I have been working on a small Plagiarism detection engine which uses Idea from MOSS. I need a Rolling Hash function, I am inspired from Rabin-Karp Algorithm.
Code I wrote -->
#!/usr/bin/env ruby
#Designing a rolling hash function.
#Inspired from the Rabin-Karp Algorithm
module Myth
module Hasher
#Defining a Hash Structure
#A hash is a integer value + line number where the word for this hash existed in the source file
Struct.new('Hash',:value,:line_number)
#For hashing a piece of text we ned two sets of parameters
#k-->For buildinf units of k grams hashes
#q-->Prime which lets calculations stay within range
def calc_hash(text_to_process,k,q)
text_length=text_to_process.length
radix=26
highorder=(radix**(text_length-1))%q
#Individual hashes for k-grams
text_hash=0
#The entire k-grams hashes list for the document
text_hash_string=""
#Preprocessing
for c in 0...k do
text_hash=(radix*text_hash+text_to_process[c].ord)%q
end
text_hash_string << text_hash.to_s << " "
loop=text_length-k
for c in 0..loop do
puts text_hash
text_hash=(radix*(text_hash-text_to_process[c].ord*highorder)+(text_hash[c+k].ord))%q
text_hash_string << text_hash_string << " "
end
end
end
end
I am running it with values --> calc_hash(text,5,101) where text is a String input.
The code is very slow. Where am I going wrong?
Look at Ruby-Prof, a profiler for Ruby. Use gem install ruby-prof
to install it.
Once you have some ideas where the code is lagging, you can use Ruby's Benchmark to try different algorithms to find the fastest.
Nose around on StackOverflow and you'll see lots of places where we'll use Benchmark to test various methods to see which is the fastest. You'll also get an idea of different ways to set up the tests.
For instance, looking at your code, I wasn't sure whether an append, <<
, was better than concatenating using +
or using string interpolation. Here's the code to test that and the results:
require 'benchmark'
include Benchmark
n = 1_000_000
bm(13) do |x|
x.report("interpolate") { n.times { foo = "foo"; bar = "bar"; "#{foo}#{bar}" } }
x.report("concatenate") { n.times { foo = "foo"; bar = "bar"; foo + bar } }
x.report("append") { n.times { foo = "foo"; bar = "bar"; foo << bar } }
end
ruby test.rb; ruby test.rb
user system total real
interpolate 1.090000 0.000000 1.090000 ( 1.093071)
concatenate 0.860000 0.010000 0.870000 ( 0.865982)

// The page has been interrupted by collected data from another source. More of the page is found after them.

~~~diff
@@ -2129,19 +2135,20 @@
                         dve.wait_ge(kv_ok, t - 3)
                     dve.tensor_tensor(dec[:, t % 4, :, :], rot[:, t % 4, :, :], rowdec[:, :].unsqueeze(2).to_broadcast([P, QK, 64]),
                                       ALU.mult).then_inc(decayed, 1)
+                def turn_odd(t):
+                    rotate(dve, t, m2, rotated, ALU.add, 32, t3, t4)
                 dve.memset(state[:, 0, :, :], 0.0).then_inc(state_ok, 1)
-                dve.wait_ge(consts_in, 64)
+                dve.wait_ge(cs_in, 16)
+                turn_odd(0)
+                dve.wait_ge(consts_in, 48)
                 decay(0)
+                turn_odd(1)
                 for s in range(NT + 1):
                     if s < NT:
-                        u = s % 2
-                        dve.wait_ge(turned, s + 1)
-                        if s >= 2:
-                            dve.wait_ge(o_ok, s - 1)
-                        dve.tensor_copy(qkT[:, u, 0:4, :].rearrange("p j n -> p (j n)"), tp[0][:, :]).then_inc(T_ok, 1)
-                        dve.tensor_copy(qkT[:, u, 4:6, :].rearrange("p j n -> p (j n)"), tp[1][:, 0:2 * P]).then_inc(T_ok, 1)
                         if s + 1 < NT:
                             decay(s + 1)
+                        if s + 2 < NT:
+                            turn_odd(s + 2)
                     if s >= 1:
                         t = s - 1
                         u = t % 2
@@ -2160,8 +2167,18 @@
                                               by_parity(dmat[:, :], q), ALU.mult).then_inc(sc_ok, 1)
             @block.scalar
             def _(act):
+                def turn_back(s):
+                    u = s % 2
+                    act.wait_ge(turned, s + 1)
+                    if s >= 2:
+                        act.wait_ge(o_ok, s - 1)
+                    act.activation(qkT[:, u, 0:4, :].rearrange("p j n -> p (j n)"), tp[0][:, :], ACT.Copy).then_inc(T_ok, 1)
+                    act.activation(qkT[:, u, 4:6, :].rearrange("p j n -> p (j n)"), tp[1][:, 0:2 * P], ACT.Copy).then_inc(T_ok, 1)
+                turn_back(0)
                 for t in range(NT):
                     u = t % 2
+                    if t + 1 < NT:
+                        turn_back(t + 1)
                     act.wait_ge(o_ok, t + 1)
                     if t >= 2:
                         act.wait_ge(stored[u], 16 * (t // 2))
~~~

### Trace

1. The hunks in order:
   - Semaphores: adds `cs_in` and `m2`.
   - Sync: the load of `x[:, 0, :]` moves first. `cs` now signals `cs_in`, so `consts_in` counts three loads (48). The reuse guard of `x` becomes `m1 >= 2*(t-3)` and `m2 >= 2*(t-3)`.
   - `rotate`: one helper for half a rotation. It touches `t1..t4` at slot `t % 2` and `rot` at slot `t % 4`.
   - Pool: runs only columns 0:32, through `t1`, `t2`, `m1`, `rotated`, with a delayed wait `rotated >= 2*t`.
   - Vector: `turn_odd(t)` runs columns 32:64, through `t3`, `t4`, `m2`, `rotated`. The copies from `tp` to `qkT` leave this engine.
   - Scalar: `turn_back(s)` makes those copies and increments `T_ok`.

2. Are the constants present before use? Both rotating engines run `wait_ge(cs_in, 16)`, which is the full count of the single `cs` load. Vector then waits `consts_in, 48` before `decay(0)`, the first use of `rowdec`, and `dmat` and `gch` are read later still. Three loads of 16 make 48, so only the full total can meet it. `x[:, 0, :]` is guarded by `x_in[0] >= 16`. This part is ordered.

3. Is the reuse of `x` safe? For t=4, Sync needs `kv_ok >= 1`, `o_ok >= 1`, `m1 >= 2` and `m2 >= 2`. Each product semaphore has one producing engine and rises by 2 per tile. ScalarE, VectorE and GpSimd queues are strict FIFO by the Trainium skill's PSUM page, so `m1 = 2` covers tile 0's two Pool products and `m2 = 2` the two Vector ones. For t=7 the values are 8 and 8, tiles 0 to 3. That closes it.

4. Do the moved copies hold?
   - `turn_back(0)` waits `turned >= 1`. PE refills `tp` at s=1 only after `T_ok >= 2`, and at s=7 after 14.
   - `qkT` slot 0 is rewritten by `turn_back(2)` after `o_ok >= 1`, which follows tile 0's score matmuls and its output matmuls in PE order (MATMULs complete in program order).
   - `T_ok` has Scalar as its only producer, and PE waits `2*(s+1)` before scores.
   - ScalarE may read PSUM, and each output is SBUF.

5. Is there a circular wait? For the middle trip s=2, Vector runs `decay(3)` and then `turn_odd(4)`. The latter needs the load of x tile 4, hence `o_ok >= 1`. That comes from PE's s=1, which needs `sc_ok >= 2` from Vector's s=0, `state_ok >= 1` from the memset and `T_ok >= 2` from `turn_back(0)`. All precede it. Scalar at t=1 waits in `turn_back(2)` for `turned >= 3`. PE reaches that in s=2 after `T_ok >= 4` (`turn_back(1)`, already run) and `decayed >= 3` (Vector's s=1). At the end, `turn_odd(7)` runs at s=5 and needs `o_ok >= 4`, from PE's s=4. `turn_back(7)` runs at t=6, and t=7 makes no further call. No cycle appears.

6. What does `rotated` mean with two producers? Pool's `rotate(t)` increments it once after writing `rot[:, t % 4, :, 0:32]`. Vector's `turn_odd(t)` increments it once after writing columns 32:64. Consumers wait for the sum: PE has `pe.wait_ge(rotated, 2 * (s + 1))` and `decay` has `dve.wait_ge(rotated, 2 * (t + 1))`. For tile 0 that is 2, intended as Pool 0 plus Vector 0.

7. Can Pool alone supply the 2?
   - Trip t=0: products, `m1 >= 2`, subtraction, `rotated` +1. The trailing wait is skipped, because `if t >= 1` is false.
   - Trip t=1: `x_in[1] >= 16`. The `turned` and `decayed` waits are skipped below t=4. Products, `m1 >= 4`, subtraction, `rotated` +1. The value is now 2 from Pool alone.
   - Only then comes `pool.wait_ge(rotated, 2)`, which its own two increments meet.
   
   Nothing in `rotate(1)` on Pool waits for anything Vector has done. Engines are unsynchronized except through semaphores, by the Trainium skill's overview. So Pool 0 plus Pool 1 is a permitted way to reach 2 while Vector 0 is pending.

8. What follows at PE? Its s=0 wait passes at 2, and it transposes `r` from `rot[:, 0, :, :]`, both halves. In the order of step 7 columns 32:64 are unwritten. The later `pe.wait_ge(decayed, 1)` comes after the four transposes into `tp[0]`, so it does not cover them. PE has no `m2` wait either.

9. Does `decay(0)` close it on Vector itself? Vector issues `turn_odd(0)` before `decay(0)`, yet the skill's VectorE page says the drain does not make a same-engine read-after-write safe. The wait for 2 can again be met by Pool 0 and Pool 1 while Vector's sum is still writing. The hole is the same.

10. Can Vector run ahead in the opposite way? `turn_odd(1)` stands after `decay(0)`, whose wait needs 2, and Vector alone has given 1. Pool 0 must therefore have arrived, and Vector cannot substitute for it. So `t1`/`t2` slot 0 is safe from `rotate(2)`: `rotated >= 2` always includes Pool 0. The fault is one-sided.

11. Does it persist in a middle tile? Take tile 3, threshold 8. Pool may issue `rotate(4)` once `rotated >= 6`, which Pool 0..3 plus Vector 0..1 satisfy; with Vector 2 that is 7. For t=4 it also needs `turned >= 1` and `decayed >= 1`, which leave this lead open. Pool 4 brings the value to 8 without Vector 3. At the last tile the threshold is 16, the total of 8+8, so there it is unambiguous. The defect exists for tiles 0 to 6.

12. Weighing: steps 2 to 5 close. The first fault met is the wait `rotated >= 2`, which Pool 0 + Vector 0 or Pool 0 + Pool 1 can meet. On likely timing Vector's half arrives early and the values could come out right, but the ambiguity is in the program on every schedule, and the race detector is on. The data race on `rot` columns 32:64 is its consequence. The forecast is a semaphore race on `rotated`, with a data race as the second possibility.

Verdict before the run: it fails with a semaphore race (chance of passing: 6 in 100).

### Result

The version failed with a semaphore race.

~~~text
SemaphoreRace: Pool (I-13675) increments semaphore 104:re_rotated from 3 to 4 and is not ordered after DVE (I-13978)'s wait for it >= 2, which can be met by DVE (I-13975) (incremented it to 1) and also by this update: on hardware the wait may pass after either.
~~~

append 0.750000 0.000000 0.750000 ( 0.753016)
user system total real
interpolate 1.080000 0.000000 1.080000 ( 1.085537)
concatenate 0.870000 0.000000 0.870000 ( 0.864697)
append 0.750000 0.000000 0.750000 ( 0.750866)

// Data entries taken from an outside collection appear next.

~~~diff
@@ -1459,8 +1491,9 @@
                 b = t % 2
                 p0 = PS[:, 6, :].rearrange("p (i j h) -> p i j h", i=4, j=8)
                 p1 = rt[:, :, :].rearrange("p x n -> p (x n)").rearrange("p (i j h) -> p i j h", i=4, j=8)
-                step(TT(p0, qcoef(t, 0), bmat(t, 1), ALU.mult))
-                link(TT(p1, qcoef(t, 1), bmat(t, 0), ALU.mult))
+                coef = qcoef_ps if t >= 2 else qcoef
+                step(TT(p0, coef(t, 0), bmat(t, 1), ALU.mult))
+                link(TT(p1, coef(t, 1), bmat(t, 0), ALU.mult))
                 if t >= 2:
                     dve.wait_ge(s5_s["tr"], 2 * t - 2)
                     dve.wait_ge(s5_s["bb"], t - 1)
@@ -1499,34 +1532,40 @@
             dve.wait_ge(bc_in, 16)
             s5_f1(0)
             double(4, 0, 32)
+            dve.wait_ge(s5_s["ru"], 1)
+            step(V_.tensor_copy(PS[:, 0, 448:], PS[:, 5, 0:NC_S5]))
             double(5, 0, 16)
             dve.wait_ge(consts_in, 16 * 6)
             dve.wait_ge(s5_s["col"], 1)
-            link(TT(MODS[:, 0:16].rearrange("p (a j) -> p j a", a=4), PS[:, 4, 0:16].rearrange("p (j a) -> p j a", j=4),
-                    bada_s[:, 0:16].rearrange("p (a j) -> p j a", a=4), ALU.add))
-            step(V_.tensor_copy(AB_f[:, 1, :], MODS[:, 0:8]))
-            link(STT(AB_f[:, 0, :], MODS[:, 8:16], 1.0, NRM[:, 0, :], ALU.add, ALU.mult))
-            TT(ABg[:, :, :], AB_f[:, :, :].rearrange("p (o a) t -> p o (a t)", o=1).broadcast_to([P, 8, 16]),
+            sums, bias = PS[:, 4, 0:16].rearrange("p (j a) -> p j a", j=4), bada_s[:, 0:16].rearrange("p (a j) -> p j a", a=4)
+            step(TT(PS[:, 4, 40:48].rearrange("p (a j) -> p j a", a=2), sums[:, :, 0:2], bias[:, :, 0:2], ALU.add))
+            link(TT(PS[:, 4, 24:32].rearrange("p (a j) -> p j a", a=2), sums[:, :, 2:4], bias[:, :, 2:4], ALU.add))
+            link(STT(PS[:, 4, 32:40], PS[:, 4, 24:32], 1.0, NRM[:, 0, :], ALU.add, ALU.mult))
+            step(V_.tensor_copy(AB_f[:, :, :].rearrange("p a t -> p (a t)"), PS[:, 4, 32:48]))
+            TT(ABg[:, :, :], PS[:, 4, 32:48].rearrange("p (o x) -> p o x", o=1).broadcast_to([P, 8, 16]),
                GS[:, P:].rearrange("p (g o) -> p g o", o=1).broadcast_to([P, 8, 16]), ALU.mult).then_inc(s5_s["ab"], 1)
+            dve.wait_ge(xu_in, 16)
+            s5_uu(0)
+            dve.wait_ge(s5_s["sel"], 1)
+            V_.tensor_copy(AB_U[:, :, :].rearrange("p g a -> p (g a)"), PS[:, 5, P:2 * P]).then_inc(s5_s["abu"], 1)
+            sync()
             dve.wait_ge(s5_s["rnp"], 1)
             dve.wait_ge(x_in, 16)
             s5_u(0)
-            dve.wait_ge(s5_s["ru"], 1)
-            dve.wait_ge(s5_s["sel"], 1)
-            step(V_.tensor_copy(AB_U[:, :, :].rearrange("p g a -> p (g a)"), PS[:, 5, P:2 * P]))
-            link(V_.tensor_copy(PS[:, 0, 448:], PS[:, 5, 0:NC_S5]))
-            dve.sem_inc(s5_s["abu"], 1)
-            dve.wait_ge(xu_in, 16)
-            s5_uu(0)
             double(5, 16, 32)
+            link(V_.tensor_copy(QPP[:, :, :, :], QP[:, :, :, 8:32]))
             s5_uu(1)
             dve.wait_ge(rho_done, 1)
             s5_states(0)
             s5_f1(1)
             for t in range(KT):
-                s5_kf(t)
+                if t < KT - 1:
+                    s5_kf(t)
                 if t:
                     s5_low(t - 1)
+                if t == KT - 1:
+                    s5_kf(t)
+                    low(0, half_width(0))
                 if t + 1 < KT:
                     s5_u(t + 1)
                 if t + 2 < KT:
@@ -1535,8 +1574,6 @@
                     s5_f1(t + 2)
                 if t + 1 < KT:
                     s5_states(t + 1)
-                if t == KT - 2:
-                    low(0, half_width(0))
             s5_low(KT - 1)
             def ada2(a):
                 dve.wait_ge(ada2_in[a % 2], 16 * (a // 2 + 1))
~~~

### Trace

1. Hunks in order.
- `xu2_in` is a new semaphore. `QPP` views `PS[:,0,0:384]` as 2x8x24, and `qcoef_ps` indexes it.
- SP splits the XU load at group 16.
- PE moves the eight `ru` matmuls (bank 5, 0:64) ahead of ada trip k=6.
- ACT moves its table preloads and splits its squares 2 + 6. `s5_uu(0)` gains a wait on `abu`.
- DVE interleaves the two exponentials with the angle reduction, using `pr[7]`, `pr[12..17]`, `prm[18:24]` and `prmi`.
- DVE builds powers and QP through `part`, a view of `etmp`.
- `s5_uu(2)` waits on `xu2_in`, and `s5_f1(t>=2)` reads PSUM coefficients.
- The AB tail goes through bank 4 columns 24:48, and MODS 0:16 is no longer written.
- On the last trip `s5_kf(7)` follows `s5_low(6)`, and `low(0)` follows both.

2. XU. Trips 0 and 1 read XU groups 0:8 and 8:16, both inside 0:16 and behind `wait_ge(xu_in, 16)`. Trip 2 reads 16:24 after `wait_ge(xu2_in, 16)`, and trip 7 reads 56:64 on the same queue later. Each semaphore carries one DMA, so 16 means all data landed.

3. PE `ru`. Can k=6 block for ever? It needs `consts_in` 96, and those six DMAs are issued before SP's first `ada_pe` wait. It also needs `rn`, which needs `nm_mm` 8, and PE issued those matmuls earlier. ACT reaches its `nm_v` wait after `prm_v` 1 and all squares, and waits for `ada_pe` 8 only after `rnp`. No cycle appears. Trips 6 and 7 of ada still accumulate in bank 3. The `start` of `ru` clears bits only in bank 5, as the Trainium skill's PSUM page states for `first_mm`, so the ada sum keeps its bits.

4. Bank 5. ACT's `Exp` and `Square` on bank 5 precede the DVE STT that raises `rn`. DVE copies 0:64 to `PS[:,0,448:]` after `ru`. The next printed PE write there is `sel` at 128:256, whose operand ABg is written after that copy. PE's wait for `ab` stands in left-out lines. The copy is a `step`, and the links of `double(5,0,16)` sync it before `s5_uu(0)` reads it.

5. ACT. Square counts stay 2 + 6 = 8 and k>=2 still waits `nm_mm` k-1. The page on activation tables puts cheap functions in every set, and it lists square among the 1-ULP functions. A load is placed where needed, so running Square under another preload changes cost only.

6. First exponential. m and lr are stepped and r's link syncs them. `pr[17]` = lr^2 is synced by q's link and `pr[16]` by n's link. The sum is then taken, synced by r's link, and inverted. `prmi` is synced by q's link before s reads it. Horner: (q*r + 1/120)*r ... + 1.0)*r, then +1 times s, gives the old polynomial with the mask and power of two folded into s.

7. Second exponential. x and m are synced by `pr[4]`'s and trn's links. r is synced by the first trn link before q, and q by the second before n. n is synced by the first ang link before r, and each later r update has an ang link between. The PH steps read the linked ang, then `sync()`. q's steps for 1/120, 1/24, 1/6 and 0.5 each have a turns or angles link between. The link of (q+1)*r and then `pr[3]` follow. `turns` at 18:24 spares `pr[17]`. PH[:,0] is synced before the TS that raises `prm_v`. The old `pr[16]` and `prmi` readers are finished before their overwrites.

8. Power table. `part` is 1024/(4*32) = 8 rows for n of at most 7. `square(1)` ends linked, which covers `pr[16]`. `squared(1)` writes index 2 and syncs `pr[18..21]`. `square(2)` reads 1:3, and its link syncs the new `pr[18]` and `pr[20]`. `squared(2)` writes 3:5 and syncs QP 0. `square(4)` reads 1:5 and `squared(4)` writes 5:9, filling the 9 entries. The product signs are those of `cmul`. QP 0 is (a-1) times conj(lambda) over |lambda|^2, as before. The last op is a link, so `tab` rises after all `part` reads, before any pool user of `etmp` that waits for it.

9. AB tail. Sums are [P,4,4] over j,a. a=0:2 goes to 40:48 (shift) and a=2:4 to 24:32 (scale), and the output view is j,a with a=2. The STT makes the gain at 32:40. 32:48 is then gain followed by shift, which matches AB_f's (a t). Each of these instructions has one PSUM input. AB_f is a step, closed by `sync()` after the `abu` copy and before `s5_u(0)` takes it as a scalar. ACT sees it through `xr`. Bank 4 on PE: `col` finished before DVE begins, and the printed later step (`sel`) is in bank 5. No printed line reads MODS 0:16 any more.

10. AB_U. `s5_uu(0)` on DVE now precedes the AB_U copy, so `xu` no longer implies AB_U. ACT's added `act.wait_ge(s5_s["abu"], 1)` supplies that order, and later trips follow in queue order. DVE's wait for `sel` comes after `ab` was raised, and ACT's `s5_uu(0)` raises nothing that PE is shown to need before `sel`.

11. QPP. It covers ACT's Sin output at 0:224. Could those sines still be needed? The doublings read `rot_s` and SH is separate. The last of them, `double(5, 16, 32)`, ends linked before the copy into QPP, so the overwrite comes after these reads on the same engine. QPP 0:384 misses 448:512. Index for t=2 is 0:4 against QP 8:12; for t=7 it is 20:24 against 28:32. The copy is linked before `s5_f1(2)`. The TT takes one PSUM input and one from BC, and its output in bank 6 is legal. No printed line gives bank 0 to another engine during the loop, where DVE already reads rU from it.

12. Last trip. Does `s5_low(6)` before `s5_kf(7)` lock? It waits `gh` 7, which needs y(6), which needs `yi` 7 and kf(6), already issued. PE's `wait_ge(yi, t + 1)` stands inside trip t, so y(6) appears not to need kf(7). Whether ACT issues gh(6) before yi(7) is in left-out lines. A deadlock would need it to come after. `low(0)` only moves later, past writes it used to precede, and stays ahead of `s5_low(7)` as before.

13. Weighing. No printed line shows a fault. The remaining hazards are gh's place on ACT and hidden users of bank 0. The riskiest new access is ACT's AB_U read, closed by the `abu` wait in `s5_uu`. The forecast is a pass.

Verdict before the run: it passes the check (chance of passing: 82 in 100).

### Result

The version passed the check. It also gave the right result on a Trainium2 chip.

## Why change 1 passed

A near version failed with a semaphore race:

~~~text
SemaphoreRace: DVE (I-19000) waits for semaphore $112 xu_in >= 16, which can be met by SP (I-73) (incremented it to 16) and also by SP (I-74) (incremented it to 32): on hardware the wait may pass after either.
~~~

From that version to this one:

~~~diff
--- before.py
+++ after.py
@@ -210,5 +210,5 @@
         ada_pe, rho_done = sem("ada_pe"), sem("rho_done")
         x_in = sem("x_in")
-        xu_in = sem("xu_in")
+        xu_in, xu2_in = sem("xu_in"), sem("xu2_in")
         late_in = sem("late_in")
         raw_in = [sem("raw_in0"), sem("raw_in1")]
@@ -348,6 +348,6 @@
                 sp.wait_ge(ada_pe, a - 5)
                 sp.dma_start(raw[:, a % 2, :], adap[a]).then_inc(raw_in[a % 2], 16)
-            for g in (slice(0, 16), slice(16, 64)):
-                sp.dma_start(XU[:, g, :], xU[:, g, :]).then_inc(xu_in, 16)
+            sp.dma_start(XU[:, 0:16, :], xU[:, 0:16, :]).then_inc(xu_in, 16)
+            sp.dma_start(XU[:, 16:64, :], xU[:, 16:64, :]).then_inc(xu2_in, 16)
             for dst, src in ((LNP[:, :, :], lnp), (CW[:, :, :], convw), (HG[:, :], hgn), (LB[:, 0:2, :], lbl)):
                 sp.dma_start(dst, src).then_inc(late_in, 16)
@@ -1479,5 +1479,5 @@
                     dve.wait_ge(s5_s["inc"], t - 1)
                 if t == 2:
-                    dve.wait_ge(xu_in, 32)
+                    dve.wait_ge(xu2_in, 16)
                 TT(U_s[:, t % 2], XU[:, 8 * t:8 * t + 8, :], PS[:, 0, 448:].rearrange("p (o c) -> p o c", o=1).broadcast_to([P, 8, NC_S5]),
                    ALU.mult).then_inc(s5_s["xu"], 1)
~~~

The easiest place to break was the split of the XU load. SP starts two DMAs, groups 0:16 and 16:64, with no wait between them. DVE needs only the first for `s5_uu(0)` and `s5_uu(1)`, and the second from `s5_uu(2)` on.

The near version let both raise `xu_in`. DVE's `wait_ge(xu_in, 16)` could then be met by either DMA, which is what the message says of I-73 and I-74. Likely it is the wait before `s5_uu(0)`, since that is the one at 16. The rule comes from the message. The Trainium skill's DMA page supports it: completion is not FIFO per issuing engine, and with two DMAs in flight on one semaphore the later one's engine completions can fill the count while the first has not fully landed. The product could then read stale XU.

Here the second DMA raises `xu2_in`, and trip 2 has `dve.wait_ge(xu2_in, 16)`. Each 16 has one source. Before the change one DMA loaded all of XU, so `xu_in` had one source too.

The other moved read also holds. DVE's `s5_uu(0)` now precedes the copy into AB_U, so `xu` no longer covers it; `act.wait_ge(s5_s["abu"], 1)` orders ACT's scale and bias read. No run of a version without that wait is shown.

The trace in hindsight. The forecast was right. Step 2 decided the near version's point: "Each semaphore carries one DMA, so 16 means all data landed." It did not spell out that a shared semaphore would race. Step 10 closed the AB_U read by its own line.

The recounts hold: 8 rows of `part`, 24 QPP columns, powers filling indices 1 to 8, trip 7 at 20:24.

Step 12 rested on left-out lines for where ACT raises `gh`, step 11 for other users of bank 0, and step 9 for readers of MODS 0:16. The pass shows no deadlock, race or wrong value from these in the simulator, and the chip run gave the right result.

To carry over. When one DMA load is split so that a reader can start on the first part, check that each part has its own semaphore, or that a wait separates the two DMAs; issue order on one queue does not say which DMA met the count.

I was wondering about the effects of using fixed versus variables when appending strings based on @Myth17's comment below:
require 'benchmark'
include Benchmark
n = 1_000_000
bm(13) do |x|
x.report("interpolate") { n.times { foo = "foo"; bar = "bar"; "#{foo}#{bar}" } }
x.report("concatenate") { n.times { foo = "foo"; bar = "bar"; foo + bar } }
x.report("append") { n.times { foo = "foo"; bar = "bar"; foo << bar } }
x.report("append2") { n.times { foo = "foo"; bar = "bar"; "foo" << bar } }
x.report("append3") { n.times { foo = "foo"; bar = "bar"; "foo" << "bar" } }
end
Resulting in:
ruby test.rb;ruby test.rb
user system total real
interpolate 1.330000 0.000000 1.330000 ( 1.326833)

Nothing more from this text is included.